I’m no scientist, but even I can see the advantage of repeatable lab-created testing before doing any real-world riding. The fine sensors inside that fake head can recreate data using a finite element method model of the human brain, detecting movement and sloshing in a realistic pattern that can be visualized with color patterns delineating strain levels. These machines can even be used to reconstruct real life accidents from high-speed racing footage. It’s pretty trick stuff.
Should You Buy It?
Obviously I’m quite aware that MIPS showed me all of this impressive stuff to convince me that I need to convince all of you to buy a helmet that makes use of the technology. I was fairly convinced even before I saw all of the testing equipment.
I’ve always been a proponent of wearing the right gear, but more importantly buying gear you’ll actually wear. It’s important to buy a good quality helmet with comfortable padding and well-tested impact protection, that’s where you start. If the helmet is uncomfortable or dorky looking, riders are less likely to wear them, and any protection is better than none. Wearing a helmet, even one without MIPS helps protect against fractures, epidural hematomas, and contusions. Add the MIPS BPS and you’ll help further protect against concussions, subdural hematomas, and diffuse axonal injuries, common with motorcycle crashes.
Based on graphs showed to me by MIPS, the system offers minimal improvement in brain protection during a traditional helmet test, where the helmet dropped vertically on a horizontal surface. It’s there, but it’s quite small. The big improvement comes in the rotational impacts, which are much more likely in the real world, as we discussed before. You can see a reduction in the duration of brain movement as well as a reduction in the speed of brain movement. Both of which are very good things.
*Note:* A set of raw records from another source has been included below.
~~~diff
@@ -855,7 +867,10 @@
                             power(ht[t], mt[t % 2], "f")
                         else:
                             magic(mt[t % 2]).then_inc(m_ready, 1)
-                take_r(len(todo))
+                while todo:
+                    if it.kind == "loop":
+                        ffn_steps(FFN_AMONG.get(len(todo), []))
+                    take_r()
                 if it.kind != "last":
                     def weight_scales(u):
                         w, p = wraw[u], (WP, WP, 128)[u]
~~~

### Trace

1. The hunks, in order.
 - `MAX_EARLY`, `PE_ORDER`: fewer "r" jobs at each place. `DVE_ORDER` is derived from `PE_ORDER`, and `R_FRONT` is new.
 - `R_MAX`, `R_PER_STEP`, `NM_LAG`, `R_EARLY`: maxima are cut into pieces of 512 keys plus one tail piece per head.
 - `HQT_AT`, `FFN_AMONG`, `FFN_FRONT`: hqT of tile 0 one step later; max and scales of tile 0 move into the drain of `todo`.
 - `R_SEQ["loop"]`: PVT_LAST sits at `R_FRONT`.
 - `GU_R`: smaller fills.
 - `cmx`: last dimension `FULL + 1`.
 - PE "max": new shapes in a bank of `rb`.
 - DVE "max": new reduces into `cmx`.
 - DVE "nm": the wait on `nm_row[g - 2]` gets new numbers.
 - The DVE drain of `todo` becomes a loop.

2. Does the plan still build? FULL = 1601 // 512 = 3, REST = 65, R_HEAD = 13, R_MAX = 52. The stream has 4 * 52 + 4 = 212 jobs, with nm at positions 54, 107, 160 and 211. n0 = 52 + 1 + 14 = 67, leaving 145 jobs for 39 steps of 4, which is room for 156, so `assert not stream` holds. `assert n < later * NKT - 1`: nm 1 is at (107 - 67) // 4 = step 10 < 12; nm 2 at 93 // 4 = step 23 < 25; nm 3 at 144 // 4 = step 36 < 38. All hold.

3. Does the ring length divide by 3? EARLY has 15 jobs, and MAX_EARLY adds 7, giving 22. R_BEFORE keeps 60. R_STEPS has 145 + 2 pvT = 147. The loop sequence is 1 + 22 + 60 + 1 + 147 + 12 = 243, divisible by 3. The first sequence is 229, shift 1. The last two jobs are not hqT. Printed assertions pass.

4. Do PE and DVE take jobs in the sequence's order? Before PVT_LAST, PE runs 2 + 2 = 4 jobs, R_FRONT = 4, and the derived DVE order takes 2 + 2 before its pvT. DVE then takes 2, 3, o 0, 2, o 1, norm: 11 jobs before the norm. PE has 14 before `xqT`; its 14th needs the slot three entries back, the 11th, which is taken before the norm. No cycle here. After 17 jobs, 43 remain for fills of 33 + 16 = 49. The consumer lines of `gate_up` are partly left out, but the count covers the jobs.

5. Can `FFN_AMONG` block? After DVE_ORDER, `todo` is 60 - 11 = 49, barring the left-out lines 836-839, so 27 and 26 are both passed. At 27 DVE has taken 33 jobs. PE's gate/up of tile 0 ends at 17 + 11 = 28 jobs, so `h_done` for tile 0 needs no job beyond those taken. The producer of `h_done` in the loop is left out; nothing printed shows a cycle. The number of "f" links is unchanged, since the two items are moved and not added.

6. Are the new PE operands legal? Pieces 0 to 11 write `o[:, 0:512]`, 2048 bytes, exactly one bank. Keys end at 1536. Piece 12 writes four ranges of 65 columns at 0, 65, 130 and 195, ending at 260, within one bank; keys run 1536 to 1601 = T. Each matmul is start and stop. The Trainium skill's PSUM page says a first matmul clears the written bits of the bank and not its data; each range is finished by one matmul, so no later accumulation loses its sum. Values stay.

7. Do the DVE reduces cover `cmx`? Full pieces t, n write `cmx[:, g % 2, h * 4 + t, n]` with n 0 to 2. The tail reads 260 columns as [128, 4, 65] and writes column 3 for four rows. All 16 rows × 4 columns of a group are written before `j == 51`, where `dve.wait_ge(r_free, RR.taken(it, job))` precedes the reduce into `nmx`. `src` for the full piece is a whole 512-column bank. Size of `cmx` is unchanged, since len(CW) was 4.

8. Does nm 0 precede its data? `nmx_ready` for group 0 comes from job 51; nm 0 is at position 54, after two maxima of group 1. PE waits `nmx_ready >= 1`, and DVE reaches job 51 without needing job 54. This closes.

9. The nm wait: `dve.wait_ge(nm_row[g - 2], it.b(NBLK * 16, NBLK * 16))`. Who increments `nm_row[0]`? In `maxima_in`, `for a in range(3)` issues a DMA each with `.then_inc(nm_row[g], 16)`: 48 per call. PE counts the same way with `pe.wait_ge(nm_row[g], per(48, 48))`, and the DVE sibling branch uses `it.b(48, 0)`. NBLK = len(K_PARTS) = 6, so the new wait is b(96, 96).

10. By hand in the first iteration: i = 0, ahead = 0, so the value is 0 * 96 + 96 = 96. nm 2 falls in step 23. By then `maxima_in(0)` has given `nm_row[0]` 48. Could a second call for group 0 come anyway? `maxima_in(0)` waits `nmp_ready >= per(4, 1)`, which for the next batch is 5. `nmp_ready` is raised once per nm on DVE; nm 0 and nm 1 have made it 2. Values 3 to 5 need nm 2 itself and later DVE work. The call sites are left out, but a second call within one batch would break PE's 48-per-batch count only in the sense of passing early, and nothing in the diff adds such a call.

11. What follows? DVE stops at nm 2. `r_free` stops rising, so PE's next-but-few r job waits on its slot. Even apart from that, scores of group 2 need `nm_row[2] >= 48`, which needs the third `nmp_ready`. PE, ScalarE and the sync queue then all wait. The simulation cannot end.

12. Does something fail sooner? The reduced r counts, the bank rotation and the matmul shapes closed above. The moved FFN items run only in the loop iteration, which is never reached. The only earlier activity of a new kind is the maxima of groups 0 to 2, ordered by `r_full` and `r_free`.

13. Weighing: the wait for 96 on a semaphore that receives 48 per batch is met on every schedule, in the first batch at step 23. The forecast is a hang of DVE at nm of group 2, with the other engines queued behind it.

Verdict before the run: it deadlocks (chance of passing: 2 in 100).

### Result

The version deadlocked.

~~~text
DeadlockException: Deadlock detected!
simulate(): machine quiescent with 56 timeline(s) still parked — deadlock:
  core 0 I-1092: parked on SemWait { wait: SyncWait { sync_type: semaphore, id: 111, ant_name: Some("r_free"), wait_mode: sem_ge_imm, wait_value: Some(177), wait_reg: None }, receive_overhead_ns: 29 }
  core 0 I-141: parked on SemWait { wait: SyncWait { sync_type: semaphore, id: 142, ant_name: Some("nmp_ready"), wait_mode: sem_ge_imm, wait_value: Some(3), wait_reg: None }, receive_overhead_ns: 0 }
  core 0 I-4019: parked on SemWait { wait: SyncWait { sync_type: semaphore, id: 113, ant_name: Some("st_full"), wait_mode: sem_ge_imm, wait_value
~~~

There are a ton of upsides to buying a helmet with MIPS BPS tech in it.
Downsides?
The primary downsides of MIPS BPS are cost and weight.
As we all know, weight is a massive enemy of comfort when it comes to helmets. A nice carbon fiber bucket will be much nicer to wear for hours at a time than a hefty lid. That said, I have and do frequently ride with a chunky modular Shoei that weighs what feels like several hundred pounds. Adding MIPS seems like a non-issue for me. Particularly because the MIPS system is a thin sheet of plastic that weighs no more than a few ounces.
Depending on the brand of helmet you buy, there’s a range from minimal cost to zero cost associated with the MIPS package. Bell, for example, offers very few helmets without MIPS. Icon charges the same $330 for an Airflite Jewel as it does an Airflite MIPS Jewel. Even for brands that charge an extra ten percent for their MIPS helmets, it’s probably worth the upcharge to, you know, potentially avoid brain injury.
I’m not going to tell you how to spend your money, but I’m convinced by the MIPS pitch, and will be upgrading to a MIPS equipped lid when I buy my next brain bucket. I guess I won’t be throwing out the ones I have, but my Shoei probably only has another riding season in it anyway. If you’re cashing out your chips on a five year old helmet or something, now’s the time to look for something with MIPS. And please, for the love of god, don’t buy another matte black helmet. It’s time for that trend to end.